(Exercise goal)
Only lines containing "chain" belong in the answer, each copied from the entries below.

(Data extract)

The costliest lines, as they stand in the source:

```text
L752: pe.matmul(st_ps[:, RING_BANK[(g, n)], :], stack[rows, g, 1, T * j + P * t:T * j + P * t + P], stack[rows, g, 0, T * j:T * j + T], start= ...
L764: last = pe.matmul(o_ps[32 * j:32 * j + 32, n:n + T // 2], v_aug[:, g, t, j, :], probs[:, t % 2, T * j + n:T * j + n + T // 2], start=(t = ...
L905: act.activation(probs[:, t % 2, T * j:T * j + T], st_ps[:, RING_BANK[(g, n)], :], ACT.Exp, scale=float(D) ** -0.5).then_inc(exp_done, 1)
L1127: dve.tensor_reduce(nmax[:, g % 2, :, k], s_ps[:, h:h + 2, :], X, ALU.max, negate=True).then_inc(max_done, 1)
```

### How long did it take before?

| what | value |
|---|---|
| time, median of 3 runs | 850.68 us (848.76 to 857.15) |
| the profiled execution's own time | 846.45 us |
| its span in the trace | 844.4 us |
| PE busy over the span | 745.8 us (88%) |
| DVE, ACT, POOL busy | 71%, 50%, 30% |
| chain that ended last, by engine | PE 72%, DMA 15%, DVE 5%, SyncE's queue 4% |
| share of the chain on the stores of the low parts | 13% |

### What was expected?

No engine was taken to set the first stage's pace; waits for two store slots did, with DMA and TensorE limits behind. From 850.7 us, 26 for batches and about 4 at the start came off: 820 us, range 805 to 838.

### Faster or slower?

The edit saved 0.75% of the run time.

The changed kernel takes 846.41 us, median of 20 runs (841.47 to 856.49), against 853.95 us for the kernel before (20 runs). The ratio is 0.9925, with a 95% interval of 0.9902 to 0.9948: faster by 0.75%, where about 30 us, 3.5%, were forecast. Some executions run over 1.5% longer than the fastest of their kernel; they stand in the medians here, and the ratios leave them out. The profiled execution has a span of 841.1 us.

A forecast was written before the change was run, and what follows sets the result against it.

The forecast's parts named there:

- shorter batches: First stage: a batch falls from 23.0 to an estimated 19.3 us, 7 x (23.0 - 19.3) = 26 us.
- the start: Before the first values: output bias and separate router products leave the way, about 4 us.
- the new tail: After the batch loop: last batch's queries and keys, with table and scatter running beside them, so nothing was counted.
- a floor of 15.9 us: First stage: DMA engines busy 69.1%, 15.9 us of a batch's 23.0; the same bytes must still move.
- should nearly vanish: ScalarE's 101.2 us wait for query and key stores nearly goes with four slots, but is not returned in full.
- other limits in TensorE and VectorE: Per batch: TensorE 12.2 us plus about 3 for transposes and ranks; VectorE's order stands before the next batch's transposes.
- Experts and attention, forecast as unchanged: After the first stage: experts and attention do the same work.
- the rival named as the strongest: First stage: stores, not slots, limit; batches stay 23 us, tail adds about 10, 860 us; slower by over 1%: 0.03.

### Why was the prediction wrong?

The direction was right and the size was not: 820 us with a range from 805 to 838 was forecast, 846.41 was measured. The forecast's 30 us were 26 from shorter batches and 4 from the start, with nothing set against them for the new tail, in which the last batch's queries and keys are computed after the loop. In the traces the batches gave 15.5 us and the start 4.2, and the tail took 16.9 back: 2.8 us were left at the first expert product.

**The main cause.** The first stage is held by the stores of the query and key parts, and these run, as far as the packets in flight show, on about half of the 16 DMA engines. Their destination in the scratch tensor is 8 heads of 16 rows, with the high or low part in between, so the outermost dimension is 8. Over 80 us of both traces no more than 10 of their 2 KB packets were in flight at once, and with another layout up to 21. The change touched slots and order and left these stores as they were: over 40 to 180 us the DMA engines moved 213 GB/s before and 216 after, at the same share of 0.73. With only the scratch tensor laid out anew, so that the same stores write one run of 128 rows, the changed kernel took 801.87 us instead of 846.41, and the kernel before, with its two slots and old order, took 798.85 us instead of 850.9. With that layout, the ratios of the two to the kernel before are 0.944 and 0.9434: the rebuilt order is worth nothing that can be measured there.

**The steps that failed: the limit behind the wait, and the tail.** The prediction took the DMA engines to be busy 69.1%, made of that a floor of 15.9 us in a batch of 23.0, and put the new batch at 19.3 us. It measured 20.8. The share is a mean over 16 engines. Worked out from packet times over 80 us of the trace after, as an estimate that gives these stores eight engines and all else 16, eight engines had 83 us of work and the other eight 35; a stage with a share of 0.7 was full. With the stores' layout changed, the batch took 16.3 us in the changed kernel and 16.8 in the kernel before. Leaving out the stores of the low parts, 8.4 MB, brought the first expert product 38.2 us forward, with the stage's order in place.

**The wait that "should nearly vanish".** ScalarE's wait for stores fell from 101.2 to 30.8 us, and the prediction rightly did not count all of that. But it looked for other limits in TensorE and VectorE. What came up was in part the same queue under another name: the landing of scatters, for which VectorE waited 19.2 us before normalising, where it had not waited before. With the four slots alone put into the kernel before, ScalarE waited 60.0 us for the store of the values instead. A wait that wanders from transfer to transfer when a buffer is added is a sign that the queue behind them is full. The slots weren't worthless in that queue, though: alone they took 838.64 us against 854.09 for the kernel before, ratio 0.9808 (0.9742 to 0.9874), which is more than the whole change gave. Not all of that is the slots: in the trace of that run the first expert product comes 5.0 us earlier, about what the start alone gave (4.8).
==
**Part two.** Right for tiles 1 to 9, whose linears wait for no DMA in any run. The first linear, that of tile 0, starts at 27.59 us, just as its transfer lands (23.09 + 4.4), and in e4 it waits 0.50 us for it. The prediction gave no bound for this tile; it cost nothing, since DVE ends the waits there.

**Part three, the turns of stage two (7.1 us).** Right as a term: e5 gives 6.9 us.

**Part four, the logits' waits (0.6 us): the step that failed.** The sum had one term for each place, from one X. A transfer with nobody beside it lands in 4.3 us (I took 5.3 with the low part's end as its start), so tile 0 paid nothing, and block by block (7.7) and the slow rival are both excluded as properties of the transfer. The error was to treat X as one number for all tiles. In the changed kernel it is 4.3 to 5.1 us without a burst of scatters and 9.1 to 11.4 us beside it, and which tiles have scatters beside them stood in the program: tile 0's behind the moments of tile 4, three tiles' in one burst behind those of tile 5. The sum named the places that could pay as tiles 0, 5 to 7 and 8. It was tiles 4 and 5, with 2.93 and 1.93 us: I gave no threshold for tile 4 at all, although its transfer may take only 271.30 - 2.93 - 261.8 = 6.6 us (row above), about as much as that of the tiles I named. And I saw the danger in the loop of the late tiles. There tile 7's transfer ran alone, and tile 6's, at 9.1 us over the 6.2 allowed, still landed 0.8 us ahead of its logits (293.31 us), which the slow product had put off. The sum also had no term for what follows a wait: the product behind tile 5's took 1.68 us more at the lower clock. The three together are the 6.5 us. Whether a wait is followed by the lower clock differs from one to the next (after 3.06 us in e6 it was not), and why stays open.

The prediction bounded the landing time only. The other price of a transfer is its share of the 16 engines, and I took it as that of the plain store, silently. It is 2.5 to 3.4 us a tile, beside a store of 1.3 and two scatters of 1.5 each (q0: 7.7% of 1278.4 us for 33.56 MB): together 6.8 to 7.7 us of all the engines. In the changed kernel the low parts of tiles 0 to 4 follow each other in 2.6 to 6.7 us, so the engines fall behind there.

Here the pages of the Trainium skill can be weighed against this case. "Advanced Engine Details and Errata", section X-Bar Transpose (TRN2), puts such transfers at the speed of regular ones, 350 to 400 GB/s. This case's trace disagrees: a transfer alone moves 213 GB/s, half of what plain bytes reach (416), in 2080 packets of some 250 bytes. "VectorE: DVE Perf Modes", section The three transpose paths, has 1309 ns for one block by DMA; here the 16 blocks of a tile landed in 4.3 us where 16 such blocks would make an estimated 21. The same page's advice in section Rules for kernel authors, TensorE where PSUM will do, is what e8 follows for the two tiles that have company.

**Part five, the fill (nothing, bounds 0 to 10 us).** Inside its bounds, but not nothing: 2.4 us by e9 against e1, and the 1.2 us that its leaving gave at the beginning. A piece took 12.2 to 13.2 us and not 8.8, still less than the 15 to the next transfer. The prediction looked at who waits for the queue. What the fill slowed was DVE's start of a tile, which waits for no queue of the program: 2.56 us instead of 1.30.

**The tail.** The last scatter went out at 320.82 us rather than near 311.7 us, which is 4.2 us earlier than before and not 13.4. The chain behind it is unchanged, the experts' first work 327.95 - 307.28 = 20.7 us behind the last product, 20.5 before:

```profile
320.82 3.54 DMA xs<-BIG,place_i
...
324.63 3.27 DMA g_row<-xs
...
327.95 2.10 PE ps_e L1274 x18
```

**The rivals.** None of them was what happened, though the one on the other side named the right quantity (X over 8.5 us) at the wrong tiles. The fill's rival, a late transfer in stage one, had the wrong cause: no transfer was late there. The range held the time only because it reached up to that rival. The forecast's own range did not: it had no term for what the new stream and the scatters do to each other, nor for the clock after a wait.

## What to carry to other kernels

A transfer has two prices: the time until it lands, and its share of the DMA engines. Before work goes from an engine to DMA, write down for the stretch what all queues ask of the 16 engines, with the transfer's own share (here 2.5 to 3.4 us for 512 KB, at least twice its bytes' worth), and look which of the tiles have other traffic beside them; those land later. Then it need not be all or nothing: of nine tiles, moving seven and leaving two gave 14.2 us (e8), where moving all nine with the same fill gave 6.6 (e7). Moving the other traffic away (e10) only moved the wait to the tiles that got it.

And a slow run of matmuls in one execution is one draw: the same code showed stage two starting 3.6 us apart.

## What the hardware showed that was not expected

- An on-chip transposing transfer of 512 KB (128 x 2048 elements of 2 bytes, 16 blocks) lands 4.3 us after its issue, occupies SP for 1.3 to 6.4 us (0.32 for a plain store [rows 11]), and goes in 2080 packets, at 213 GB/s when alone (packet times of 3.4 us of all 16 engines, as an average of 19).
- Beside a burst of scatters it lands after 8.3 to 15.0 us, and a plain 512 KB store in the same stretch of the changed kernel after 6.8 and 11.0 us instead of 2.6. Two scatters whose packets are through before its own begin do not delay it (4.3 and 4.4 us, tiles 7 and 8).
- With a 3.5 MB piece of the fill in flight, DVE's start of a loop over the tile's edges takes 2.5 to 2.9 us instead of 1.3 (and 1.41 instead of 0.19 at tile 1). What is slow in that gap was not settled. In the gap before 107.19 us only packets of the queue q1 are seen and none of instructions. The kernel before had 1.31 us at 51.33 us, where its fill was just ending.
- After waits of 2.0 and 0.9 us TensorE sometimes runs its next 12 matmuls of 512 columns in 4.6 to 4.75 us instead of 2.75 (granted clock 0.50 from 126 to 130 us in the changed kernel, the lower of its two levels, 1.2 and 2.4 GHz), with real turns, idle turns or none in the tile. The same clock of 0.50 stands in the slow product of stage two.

(Solution for this problem)
| chain that ended last, by engine | PE 72%, DMA 15%, DVE 5%, SyncE's queue 4% |
| share of the chain on the stores of the low parts | 13% |
**The tail.** The last scatter went out at 320.82 us rather than near 311.7 us, which is 4.2 us earlier than before and not 13.4. The chain behind it is unchanged, the experts' first work 327.95 - 307.28 = 20.7 us behind the last product, 20.5 before:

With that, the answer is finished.